A directory's contents are simply the list of files the directory contains. Each item in the list is called a directory entry, and each entry contains two things: a name and an inode number. You might have noticed that the filename isn't stored in the file inode, so it's not kept on the file system as a file attribute. This is because filenames are only instructions that tell the kernel how to walk through directory entries to retrieve an inode number for a file.

For example, specifying the filename /tmp/testing/test.txt tells the kernel to start with the root directory inode, open it, and read the directory entry with the name tmp. This information gives the kernel an inode number that corresponds to the tmp directory. The kernel opens that inode and reads the entry with the name testing. This information gives the kernel an inode number for the testing directory. The kernel then opens this inode and reads the directory entry with the name test.txt. The inode number the kernel gets is the inode of the file, which is all that the kernel needs for operating on the file.

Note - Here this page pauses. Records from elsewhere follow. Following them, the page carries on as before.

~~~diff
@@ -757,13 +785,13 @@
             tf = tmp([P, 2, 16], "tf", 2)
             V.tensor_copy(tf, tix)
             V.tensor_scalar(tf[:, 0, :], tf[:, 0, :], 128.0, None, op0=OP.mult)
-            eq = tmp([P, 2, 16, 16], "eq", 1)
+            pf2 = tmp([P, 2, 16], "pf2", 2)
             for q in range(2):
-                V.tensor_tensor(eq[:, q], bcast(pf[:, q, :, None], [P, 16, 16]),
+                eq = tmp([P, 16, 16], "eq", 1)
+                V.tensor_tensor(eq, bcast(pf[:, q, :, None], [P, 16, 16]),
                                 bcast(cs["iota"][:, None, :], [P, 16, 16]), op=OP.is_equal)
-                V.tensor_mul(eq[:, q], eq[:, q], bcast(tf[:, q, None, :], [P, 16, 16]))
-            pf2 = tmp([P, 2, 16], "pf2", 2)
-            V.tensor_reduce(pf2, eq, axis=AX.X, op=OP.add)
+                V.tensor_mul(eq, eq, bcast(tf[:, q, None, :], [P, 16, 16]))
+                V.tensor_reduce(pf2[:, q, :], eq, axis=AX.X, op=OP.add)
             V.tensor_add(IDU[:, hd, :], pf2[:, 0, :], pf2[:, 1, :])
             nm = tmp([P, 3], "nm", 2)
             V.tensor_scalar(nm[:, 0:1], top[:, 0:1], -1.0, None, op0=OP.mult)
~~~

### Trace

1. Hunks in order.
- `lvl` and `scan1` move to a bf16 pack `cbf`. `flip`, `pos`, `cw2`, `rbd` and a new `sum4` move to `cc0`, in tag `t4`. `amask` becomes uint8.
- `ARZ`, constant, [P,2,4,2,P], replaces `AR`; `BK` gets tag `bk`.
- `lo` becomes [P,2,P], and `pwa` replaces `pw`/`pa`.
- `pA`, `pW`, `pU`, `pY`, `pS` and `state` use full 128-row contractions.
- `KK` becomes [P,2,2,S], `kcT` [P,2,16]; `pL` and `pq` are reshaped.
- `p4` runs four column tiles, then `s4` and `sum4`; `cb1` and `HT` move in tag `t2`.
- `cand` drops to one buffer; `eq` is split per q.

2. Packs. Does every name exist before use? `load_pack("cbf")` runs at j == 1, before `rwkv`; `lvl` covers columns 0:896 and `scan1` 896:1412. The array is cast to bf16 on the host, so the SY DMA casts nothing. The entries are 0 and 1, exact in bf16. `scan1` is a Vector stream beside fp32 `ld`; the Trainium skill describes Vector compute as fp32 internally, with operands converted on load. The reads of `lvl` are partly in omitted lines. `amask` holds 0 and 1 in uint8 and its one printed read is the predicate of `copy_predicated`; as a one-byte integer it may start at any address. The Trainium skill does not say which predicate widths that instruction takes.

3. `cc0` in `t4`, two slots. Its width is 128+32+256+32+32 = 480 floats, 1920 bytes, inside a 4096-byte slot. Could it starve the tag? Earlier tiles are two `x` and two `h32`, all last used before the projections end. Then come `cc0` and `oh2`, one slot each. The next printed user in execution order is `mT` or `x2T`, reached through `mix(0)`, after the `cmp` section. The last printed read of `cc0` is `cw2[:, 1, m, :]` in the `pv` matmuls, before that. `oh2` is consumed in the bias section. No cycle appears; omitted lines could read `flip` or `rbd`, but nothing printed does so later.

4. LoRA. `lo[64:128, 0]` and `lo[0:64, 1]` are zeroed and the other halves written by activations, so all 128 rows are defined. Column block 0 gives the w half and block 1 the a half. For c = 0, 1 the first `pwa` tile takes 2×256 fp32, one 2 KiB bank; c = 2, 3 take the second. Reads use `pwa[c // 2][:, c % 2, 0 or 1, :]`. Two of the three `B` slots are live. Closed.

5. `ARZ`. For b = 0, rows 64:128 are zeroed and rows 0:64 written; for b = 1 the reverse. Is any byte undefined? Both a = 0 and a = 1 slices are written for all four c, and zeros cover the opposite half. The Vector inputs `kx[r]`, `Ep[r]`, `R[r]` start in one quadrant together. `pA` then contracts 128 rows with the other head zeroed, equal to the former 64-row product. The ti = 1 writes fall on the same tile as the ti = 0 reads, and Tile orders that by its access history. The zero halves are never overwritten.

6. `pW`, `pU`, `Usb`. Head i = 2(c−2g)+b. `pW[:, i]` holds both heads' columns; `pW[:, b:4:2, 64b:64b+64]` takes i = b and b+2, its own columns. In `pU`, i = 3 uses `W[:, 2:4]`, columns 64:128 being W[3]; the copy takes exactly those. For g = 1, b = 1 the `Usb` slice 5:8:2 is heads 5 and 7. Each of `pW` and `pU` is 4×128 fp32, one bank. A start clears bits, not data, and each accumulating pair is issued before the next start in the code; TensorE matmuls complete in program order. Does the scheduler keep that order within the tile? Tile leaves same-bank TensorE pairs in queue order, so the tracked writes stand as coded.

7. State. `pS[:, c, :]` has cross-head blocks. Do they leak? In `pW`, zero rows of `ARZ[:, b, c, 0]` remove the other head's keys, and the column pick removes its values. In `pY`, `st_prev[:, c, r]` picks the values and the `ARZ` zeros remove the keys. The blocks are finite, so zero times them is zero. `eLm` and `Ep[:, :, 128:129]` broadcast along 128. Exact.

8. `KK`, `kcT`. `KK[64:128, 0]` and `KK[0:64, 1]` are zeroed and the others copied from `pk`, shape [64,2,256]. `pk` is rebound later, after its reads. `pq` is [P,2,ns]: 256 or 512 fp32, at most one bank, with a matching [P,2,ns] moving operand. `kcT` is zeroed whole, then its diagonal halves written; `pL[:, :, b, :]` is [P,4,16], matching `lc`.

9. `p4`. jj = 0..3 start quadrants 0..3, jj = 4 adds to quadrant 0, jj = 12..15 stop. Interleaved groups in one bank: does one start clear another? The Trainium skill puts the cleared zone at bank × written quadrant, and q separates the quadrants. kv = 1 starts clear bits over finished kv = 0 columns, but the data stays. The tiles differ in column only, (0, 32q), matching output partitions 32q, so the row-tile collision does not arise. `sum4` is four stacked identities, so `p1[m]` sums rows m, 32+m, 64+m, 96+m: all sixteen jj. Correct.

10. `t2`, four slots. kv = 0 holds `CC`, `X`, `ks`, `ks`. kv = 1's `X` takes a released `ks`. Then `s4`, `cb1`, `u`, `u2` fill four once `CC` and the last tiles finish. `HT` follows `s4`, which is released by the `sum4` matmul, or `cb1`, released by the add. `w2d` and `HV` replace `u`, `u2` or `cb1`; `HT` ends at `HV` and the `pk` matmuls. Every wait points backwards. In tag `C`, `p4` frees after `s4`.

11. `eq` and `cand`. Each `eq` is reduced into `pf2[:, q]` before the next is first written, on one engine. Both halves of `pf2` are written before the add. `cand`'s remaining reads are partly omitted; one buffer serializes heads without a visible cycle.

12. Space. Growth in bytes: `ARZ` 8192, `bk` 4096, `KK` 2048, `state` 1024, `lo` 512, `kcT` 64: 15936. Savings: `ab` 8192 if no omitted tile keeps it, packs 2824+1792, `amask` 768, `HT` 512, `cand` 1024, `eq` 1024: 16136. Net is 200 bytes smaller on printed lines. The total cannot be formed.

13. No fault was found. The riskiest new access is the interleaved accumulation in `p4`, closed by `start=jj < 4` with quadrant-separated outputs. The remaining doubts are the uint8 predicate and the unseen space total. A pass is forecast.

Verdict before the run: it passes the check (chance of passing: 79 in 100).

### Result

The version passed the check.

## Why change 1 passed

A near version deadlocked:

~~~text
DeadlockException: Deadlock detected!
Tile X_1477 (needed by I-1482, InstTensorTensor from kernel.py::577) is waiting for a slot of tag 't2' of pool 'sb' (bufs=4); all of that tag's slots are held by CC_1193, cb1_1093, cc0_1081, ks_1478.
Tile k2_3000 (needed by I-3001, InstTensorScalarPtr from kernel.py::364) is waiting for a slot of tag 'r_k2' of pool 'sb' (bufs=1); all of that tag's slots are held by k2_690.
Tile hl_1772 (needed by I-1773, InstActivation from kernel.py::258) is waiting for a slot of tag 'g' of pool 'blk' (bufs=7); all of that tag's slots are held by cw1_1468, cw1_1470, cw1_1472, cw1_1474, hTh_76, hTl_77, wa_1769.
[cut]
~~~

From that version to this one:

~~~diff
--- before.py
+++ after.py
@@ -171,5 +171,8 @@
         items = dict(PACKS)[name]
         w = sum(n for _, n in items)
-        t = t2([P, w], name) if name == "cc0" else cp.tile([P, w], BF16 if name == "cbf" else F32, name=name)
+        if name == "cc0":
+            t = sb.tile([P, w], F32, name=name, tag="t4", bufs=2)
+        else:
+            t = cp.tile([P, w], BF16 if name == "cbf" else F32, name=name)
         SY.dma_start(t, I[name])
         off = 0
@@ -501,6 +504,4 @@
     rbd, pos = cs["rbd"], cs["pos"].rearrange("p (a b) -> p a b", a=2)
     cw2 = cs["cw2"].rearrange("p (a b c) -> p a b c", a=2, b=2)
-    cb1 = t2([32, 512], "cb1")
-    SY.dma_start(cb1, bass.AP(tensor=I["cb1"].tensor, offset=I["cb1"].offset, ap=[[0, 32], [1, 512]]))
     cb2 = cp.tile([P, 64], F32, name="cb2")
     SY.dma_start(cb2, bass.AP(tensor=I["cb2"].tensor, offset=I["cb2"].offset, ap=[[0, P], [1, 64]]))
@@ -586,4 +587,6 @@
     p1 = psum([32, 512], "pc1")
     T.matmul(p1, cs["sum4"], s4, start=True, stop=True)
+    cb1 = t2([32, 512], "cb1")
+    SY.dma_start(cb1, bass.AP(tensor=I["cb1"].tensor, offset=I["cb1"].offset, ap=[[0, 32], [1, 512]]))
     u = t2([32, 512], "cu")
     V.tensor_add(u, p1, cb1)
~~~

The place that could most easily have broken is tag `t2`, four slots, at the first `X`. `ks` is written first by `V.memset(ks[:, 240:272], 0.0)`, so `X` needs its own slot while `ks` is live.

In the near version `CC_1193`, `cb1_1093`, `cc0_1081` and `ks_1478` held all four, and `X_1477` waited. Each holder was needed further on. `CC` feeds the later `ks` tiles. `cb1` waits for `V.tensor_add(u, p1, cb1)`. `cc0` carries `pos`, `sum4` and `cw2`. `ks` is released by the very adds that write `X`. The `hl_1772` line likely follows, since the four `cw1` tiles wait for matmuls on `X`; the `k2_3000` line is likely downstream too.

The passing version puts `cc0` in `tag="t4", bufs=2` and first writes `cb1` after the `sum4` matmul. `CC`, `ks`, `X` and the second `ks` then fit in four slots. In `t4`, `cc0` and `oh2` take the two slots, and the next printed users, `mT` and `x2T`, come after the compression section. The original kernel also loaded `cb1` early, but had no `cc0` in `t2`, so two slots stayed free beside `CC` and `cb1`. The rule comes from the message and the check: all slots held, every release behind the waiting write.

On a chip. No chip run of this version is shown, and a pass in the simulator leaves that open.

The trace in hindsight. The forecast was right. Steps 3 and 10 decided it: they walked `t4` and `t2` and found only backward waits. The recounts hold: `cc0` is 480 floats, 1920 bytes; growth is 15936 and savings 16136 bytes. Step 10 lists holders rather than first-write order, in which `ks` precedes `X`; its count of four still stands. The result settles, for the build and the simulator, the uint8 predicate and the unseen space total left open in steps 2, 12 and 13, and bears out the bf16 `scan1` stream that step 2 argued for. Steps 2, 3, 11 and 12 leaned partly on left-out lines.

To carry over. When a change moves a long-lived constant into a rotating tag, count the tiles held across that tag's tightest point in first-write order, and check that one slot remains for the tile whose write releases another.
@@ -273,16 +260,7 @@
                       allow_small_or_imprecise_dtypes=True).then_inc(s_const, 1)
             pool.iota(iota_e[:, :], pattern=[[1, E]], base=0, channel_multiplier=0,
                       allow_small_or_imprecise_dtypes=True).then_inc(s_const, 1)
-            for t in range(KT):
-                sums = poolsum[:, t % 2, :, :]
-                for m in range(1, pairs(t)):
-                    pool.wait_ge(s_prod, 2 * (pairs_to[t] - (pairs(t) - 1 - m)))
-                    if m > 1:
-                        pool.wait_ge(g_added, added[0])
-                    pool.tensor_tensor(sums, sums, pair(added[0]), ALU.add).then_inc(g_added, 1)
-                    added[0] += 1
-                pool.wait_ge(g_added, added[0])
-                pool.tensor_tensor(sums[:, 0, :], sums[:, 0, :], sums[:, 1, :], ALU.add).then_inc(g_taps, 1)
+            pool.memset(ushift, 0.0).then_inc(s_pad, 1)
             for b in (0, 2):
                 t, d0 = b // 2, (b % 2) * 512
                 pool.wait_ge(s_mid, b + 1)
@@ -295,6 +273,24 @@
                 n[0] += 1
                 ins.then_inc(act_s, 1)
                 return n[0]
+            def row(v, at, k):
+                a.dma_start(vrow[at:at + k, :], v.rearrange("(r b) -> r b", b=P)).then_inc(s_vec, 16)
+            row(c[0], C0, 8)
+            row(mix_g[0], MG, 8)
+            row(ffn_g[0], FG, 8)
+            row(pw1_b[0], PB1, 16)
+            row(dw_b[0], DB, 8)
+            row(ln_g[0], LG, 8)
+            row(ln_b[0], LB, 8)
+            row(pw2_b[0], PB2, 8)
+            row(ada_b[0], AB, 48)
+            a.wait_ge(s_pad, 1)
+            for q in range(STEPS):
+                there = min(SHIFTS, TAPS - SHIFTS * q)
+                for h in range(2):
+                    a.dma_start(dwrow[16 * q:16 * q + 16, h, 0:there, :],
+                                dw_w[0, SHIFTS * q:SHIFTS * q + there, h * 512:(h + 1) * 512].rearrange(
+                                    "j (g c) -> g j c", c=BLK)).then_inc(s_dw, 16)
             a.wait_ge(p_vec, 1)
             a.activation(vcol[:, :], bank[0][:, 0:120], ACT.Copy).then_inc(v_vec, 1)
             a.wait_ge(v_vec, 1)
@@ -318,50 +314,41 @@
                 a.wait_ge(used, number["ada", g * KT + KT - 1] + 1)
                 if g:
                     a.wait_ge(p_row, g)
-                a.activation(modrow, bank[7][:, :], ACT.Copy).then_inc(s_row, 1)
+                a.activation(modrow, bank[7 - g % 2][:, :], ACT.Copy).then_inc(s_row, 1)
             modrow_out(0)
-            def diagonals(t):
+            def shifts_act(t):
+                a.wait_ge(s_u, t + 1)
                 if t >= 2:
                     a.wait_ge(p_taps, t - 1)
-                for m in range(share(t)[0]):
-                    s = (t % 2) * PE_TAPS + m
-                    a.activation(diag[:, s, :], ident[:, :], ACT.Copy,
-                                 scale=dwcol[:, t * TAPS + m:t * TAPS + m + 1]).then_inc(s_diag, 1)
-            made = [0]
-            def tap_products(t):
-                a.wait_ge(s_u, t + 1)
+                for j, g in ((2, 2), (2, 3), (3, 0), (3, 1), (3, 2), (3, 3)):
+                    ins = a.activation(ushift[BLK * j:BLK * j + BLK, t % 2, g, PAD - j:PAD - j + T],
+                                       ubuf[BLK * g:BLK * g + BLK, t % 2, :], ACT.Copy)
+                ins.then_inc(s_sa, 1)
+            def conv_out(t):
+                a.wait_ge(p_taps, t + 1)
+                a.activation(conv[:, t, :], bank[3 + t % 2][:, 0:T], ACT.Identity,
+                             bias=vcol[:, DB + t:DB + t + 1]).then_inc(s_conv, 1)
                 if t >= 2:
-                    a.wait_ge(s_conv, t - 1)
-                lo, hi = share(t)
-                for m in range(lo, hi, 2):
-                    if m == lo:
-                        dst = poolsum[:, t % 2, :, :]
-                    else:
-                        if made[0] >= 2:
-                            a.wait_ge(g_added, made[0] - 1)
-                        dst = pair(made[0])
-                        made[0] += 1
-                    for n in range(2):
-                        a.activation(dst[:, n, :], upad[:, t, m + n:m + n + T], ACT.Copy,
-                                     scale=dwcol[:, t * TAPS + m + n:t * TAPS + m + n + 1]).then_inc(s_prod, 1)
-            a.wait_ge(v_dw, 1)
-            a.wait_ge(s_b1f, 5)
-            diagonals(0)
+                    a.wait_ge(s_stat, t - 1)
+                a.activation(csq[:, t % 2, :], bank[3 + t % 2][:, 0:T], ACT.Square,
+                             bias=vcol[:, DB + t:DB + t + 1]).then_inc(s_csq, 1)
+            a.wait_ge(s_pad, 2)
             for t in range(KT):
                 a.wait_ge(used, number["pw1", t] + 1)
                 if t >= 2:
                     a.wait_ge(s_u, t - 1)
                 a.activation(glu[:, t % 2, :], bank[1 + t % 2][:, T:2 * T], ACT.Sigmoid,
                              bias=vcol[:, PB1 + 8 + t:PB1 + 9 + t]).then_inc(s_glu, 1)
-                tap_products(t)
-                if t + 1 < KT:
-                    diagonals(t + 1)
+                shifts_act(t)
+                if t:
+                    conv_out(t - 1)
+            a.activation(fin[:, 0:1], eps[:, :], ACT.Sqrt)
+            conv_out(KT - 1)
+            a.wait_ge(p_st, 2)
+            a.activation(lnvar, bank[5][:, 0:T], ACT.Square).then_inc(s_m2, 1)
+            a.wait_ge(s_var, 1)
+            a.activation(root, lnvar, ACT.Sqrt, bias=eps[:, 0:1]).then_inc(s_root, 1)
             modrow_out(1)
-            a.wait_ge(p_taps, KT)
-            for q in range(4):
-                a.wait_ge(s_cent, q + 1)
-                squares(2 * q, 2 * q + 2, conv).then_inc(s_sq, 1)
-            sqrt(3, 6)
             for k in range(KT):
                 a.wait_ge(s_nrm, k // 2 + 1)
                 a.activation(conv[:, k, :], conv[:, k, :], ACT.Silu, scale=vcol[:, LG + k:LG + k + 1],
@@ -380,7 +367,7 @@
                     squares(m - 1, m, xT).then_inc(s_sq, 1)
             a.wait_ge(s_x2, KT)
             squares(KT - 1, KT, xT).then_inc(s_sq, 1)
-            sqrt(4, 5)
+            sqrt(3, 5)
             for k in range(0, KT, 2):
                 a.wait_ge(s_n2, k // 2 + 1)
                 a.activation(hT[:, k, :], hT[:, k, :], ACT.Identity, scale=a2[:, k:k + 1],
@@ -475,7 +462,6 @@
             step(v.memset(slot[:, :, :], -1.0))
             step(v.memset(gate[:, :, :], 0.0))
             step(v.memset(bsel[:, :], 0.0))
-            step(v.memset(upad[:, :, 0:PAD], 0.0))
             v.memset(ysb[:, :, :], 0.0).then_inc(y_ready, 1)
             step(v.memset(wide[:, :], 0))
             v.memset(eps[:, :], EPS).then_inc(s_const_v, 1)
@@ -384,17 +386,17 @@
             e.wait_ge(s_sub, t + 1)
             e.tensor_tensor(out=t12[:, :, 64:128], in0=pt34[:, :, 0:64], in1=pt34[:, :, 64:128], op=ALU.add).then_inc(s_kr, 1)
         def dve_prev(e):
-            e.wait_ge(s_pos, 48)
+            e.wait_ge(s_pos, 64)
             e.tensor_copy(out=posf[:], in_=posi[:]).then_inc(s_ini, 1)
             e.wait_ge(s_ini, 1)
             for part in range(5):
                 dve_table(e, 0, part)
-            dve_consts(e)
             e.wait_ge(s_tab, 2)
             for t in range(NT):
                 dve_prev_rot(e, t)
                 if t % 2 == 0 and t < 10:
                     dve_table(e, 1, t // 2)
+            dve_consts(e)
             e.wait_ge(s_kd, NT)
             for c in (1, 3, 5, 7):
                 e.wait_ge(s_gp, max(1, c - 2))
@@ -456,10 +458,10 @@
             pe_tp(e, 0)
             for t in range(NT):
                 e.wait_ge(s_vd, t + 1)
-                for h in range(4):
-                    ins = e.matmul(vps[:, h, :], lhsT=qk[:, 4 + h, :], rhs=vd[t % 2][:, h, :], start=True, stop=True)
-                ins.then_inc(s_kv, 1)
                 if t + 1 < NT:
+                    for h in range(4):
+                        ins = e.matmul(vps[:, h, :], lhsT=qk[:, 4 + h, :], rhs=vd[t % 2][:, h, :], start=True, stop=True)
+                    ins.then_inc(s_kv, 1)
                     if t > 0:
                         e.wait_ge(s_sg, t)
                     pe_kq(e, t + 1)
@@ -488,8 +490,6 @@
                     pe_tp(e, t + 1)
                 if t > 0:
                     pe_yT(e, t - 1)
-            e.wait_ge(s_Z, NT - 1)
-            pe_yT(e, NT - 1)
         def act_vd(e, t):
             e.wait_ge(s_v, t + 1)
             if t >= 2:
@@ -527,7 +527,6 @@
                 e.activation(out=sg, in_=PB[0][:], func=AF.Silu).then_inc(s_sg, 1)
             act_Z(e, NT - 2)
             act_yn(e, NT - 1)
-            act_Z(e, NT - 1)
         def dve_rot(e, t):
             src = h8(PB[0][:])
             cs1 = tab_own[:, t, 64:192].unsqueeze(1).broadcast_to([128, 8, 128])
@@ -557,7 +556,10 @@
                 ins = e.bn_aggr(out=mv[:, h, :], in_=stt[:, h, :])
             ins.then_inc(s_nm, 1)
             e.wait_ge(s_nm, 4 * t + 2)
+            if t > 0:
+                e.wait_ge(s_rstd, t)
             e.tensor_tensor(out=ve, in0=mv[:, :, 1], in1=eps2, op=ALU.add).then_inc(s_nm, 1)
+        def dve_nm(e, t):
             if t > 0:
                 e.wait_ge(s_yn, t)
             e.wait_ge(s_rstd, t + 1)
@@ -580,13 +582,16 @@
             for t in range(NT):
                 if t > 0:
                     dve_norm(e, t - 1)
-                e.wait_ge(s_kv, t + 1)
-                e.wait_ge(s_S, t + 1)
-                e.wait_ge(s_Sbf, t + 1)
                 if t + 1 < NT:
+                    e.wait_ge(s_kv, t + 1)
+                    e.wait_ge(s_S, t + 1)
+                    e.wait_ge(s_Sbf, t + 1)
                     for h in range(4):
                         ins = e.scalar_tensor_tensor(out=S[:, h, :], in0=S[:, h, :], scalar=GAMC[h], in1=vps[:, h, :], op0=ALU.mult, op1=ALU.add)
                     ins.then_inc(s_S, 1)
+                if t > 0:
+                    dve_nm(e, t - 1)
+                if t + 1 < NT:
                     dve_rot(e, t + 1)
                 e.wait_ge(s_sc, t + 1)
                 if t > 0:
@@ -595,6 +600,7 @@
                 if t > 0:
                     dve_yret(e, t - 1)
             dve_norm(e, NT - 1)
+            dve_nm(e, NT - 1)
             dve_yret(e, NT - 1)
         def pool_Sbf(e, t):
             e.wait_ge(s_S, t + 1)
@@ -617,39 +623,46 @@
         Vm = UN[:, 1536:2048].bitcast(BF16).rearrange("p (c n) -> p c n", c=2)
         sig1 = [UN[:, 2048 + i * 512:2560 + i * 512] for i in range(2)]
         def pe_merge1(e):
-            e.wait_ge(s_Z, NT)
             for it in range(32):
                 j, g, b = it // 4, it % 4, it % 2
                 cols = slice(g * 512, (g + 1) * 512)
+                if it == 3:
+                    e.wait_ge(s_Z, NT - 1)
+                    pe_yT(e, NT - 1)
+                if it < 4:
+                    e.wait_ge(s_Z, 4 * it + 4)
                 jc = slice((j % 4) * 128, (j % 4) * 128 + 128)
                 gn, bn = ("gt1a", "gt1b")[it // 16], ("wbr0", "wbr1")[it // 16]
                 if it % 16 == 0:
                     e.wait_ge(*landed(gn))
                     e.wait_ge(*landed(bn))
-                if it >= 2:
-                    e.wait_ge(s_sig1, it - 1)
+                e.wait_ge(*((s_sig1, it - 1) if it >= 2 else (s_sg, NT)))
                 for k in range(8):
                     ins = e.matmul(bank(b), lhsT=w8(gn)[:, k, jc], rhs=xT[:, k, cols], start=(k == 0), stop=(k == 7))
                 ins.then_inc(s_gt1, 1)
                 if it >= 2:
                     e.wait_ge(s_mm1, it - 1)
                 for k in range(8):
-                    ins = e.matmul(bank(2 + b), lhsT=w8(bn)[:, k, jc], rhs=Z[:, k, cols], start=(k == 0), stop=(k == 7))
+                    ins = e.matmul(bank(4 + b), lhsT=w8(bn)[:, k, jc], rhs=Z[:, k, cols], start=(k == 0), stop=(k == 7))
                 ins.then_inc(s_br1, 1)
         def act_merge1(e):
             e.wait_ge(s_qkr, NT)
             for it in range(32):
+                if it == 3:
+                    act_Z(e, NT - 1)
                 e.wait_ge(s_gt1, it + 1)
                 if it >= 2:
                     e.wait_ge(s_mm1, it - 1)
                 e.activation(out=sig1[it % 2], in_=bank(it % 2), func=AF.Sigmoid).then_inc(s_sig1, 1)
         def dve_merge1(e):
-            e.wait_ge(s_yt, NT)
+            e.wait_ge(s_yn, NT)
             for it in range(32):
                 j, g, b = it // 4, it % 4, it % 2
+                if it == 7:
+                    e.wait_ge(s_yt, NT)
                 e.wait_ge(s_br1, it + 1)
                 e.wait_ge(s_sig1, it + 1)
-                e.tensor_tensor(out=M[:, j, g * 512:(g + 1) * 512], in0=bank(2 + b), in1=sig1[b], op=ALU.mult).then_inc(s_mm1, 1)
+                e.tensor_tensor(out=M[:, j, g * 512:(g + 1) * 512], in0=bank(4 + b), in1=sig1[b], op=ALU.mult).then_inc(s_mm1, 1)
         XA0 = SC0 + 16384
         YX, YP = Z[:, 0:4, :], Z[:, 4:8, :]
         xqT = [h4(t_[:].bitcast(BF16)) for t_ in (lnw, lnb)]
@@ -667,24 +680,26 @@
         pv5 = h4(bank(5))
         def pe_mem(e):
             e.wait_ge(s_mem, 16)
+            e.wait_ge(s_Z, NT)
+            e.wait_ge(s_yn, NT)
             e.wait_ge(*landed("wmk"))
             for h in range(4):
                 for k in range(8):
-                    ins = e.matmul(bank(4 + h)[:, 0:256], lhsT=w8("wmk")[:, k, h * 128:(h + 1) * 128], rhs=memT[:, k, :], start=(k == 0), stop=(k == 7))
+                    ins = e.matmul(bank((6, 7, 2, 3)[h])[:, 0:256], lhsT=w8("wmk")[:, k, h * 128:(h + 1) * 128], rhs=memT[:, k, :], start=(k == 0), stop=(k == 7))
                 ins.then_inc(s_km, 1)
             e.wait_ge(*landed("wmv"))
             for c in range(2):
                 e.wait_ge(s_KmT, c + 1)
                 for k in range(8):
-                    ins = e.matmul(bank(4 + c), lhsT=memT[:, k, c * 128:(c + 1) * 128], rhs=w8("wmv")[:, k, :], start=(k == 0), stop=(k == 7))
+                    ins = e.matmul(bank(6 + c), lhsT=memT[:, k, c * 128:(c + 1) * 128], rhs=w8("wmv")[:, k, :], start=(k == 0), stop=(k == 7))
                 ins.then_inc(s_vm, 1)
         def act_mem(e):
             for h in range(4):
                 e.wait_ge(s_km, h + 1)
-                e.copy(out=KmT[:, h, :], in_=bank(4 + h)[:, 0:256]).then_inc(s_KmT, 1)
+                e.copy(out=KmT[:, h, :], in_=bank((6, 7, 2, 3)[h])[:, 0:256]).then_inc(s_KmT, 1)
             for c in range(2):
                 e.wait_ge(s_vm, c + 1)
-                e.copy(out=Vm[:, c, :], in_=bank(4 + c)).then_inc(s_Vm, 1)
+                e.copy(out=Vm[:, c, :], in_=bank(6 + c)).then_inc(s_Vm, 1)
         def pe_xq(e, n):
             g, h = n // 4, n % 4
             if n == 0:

Figure 9-4 shows a simple directory hierarchy. Each box represents an inode. The directory inodes have a list of directory entries below them, and each ordinary file inode contains its file contents below its attributes. The figure shows the following simple directory hierarchy:

fred.txt jim/         bob.txt

Figure 9-4. Directories at play

The leftmost inode is a directory containing the fred.txt file and the jim directory. You don't know this directory's name because you have to see its parent directory to learn that. It has an inode number of 1000. The jim directory has an inode of 700, and you can see that it has only one file, bob.txt.

If a process has a current directory of the directory in inode 1000, and you call open("jim/bob.txt", O_RDWR), the kernel translates the pathname by reading the directory entries. First, the directory at inode 1000 is opened, and the directory entry for jim is read. The kernel then opens the jim directory at inode 700 and reads the directory entry for bob.txt, which is 900. The kernel then opens bob.txt at inode 900, loads it into memory, and associates it with an entry in the file descriptor table.